Melissa Wheatley (right) helps with Sunday school classes at Trinity Church in Spring Hill, Tenn. UMNS photo by Mike DuBose.

By Joey Butler*


Members of the Auburn Wesley Foundation take a backpacking trip.
Photo courtesy of John Carl Hastings.

When the original “Star Wars” trilogy was re-released to theaters in the late 1990s, I took my cousin, 10 years my junior, to experience those films on the big screen.

I told her how, when I was a little kid, I made my dad take me to see “Star Wars” eight times, and “The Empire Strikes Back” six times. Puzzled, she asked, “Why did you go to the theater that many times?”

“Because,” I replied, “we didn’t have VCRs back then.”

She looked at me like I’d said we didn’t have electricity. Or possibly fire. Now she has a sister, 10 years younger, who is dumbfounded that she survived a childhood without the Internet.

Younger generations live in a radically different world than previous generations did at that age. They have different beliefs, different concerns and different perspectives.

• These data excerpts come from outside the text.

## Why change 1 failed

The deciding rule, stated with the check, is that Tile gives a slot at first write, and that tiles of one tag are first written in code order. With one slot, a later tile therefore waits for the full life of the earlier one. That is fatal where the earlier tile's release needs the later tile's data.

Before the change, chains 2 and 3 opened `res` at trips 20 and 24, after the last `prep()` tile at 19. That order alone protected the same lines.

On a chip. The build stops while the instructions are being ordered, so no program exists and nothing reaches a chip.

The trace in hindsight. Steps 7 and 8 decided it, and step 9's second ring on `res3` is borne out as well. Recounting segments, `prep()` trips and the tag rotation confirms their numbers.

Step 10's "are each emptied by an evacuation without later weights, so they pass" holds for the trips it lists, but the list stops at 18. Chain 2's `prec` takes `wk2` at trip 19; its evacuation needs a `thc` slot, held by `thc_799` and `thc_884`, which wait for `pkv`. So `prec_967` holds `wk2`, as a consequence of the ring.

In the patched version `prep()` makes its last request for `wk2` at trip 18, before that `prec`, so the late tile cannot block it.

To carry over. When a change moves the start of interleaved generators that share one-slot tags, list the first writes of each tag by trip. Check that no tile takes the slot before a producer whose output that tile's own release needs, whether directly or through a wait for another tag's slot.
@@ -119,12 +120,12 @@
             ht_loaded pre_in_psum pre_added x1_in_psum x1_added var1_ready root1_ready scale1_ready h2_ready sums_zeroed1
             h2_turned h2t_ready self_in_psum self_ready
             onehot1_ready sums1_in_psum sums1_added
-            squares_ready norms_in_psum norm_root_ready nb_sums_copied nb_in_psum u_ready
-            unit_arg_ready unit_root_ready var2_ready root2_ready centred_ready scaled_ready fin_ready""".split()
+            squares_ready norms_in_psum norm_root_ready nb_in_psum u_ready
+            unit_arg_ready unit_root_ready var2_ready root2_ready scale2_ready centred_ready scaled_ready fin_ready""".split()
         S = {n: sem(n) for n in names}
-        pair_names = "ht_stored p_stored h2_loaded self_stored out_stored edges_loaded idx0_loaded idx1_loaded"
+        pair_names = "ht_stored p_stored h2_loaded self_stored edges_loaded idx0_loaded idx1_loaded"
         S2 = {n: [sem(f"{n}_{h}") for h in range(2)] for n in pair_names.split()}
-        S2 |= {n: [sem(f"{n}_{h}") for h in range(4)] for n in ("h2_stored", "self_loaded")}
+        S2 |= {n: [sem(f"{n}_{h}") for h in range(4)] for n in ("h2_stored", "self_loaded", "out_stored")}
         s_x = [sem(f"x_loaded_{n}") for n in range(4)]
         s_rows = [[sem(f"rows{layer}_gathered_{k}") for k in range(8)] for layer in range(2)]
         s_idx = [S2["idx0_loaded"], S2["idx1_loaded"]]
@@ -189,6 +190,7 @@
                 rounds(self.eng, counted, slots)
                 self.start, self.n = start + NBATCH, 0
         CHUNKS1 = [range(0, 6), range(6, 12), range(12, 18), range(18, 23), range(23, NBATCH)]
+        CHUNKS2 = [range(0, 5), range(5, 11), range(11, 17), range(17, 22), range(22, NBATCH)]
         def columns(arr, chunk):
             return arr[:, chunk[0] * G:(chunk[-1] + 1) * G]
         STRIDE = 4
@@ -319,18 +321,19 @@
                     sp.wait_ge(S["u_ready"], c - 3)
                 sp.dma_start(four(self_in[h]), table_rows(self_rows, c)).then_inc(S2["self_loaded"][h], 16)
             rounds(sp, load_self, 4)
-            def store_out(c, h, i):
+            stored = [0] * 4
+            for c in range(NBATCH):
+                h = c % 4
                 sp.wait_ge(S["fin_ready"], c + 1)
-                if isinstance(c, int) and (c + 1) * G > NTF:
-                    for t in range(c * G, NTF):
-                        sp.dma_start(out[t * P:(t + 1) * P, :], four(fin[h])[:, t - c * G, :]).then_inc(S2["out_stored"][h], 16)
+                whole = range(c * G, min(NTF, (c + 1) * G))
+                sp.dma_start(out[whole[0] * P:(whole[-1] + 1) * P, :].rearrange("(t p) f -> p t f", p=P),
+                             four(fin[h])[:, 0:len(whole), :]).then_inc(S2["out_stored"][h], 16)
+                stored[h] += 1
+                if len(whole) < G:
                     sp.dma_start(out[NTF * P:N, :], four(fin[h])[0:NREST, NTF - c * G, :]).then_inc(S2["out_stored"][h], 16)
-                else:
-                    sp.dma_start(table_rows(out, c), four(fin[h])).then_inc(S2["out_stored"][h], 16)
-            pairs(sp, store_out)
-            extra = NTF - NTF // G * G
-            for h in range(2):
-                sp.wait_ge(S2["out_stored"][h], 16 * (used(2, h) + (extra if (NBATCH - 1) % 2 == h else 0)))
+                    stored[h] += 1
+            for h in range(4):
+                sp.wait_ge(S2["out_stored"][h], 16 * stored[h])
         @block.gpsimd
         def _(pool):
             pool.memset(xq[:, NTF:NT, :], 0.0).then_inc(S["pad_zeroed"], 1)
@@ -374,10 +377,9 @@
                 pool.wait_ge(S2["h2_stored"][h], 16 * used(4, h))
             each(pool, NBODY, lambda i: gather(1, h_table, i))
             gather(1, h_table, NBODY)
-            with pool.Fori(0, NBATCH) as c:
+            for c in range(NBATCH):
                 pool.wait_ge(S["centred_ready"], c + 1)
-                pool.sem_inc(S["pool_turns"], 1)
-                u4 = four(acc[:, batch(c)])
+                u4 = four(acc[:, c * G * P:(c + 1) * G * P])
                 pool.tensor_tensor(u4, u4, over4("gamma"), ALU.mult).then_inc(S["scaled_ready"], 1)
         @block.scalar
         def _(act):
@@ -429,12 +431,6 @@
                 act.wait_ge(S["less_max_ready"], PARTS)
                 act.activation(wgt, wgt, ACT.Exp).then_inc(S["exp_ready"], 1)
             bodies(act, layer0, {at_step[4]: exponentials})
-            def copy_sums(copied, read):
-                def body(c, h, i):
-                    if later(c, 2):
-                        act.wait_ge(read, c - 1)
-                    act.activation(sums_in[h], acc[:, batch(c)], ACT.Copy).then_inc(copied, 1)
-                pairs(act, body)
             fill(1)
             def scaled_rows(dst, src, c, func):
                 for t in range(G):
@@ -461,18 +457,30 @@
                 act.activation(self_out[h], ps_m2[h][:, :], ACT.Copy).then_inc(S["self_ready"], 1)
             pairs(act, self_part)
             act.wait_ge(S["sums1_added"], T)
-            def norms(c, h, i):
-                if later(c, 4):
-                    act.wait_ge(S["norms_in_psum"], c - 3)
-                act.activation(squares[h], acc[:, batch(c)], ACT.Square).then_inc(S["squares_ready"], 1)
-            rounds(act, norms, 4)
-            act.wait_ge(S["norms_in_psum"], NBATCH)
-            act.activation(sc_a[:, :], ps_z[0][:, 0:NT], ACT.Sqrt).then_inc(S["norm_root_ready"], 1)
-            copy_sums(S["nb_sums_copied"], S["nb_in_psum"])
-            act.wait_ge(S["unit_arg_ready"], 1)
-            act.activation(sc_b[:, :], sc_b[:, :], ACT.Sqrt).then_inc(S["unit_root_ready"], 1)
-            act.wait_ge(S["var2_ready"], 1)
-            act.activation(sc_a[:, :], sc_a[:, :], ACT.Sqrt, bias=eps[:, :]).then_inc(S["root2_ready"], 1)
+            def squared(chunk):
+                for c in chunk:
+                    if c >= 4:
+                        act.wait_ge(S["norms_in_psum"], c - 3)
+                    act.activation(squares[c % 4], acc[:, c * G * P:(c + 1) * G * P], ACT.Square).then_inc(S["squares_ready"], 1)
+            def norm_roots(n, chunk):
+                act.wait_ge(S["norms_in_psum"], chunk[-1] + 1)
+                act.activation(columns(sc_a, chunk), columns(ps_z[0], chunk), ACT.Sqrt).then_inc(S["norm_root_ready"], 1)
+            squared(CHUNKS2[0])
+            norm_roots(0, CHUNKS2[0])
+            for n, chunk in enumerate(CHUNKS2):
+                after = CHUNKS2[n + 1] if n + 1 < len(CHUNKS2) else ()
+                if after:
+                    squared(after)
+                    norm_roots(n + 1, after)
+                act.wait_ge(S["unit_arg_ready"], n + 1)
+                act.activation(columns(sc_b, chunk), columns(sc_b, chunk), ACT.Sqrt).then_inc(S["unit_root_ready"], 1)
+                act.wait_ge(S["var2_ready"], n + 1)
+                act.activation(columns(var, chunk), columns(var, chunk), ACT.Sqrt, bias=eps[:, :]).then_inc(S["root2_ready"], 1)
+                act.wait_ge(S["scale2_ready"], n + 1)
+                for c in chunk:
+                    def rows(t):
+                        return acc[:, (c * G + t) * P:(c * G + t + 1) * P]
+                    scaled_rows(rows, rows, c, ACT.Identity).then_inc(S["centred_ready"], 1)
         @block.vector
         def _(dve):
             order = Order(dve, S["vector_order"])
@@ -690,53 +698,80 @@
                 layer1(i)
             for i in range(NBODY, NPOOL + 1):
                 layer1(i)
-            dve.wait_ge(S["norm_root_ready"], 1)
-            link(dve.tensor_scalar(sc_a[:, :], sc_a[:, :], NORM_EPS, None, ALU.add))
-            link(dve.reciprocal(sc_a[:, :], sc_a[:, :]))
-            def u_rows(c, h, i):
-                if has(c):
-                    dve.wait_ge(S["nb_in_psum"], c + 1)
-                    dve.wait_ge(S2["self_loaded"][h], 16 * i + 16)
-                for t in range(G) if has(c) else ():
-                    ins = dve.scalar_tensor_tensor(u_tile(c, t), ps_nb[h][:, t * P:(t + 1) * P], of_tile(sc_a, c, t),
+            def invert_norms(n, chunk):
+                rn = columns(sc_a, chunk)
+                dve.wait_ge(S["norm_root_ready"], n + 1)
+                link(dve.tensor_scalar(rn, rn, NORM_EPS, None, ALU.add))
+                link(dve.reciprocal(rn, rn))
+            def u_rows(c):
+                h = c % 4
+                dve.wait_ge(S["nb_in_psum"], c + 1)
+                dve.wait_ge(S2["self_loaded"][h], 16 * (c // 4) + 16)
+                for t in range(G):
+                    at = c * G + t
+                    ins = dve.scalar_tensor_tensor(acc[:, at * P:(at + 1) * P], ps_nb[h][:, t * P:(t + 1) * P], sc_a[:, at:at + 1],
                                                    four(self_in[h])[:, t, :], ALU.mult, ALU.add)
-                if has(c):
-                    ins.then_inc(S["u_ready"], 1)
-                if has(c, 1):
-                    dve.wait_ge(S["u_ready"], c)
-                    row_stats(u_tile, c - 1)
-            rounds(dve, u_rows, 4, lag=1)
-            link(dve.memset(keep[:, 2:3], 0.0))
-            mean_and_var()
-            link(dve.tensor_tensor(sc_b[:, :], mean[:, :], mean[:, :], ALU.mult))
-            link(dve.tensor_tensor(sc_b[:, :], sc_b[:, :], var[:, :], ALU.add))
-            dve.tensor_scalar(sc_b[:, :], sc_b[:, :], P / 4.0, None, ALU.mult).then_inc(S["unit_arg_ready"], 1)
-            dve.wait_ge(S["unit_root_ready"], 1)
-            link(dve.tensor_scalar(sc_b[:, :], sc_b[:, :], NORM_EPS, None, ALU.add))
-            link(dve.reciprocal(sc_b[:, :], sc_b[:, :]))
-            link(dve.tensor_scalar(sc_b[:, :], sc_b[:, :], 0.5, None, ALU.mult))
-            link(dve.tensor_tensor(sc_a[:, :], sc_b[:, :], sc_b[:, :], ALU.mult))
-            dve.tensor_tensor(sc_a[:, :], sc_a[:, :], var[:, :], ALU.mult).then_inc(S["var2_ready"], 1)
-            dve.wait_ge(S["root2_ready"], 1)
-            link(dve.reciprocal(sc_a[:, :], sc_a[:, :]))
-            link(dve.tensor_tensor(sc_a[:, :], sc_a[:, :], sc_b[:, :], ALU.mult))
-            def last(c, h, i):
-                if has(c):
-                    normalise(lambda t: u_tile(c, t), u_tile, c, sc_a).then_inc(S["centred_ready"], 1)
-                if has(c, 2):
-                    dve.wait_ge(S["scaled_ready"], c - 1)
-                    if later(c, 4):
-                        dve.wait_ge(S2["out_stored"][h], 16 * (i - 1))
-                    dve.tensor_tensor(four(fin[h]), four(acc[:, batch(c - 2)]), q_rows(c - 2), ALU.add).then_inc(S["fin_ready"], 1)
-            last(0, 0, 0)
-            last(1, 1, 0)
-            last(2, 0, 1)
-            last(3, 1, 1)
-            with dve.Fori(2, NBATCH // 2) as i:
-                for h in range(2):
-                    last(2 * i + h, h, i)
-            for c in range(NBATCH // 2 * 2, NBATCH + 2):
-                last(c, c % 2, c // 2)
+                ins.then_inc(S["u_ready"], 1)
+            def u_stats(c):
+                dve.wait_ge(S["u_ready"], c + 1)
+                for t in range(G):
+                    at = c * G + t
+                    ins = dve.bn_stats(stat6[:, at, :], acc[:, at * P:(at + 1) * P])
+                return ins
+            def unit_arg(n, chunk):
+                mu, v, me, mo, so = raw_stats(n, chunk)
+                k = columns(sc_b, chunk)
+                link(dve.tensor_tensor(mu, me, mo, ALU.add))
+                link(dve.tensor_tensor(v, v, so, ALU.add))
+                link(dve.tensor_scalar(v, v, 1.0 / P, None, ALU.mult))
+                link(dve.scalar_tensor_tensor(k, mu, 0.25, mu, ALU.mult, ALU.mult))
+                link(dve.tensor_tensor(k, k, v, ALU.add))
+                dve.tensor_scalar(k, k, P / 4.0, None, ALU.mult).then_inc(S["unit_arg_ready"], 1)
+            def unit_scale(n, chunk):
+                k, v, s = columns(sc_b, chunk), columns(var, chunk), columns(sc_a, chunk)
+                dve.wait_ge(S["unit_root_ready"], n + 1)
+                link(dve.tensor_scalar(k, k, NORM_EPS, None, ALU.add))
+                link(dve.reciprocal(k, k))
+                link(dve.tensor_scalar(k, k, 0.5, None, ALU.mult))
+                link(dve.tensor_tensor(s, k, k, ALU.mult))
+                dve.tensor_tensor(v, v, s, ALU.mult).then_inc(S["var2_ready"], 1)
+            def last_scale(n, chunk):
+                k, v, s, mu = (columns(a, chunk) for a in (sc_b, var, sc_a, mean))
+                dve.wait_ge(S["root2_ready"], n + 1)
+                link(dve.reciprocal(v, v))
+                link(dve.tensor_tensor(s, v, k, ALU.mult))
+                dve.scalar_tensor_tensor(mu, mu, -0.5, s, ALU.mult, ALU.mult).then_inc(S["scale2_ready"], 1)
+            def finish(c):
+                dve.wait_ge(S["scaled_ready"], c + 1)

The United Methodist Council of Bishops has launched a plan intended to lower the average age of United Methodist membership 10 years by 2019. To attract younger generations, churches must understand who they are, what they like and how best to reach them.

Meet the Millenials

“M*A*S*H*” was going off the air, MTV was launching, “Thriller” was in cassette decks and Generation Y was in its infancy.

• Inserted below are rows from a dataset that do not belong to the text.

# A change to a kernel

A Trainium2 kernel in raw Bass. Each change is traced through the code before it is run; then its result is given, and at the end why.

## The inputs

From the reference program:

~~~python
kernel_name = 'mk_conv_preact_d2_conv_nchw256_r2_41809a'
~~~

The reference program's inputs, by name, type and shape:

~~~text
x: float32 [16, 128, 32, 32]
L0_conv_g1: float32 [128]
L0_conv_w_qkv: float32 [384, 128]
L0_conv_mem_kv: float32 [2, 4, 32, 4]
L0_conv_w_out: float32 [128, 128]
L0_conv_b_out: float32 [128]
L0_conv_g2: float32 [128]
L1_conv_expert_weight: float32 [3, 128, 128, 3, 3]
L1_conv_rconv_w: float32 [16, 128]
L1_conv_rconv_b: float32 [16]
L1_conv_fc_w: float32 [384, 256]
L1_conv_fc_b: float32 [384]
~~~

Generation Y was born between 1982 and 1995. It is the most “wired” generation yet. Unlike their more self-absorbed Generation X predecessors, “millennials” are very team and community oriented, and more optimistic. They are the most tolerant of any generation on social issues such as immigration, race and homosexuality.

And they don’t seem to like the church much.

According to research by both Pew Research Center and the Barna Group, Generation Y has little trust in the institutional church.

Pew reports 18- to 25-year-olds are among the least likely to attend church regularly: 32 percent attend at least once a week compared with 40 percent of those over age 25. Sixteen percent say they never attend.

Even young Christians are wary. A 2007 Barna study reports half of young churchgoers perceive Christianity to be judgmental, hypocritical and too political. One-third called it old-fashioned and out of touch with reality.

When Barna asked young people to identify their impressions of Christianity, one common theme was “Christianity is changed from what it used to be” and “Christianity in today’s society no longer looks like Jesus.”

The findings led Barna president David Kinnaman to write unChristian: What a New Generation Really Thinks about Christianity.

“Young people are very candid,” Kinnaman writes. “In our interviews, we kept encountering young people – both those inside the church and outside of it – who said that something was broken in the present-day expression of Christianity.”

Depressed yet?

It’s not easy to hear such criticism about the church, but this generation isn’t a lost cause. It may just be what the church needs.


Jamie Dunham

“People in that age group have not rejected spirituality. What they’ve rejected is the tradition and what they perceive to be the hypocrisy of the church,” says Jamie Dunham, chief planning officer at Bohan Advertising, which works with United Methodist Communications on The United Methodist Church’s “Rethink Church” campaign.

For many years, Dunham says the dialogue has been about “what type of music was played in the worship service and what type of clothes you wore. The real discussion is what place does church have in our culture and community. This younger generation is looking for things that allow them to get outside the church to do things.”

Don’t say … do!

“The churches that I think have the healthiest approach today put emphasis on the actions that show they are people trying to solve problems in the community rather than trying to insulate themselves,” Dunham says.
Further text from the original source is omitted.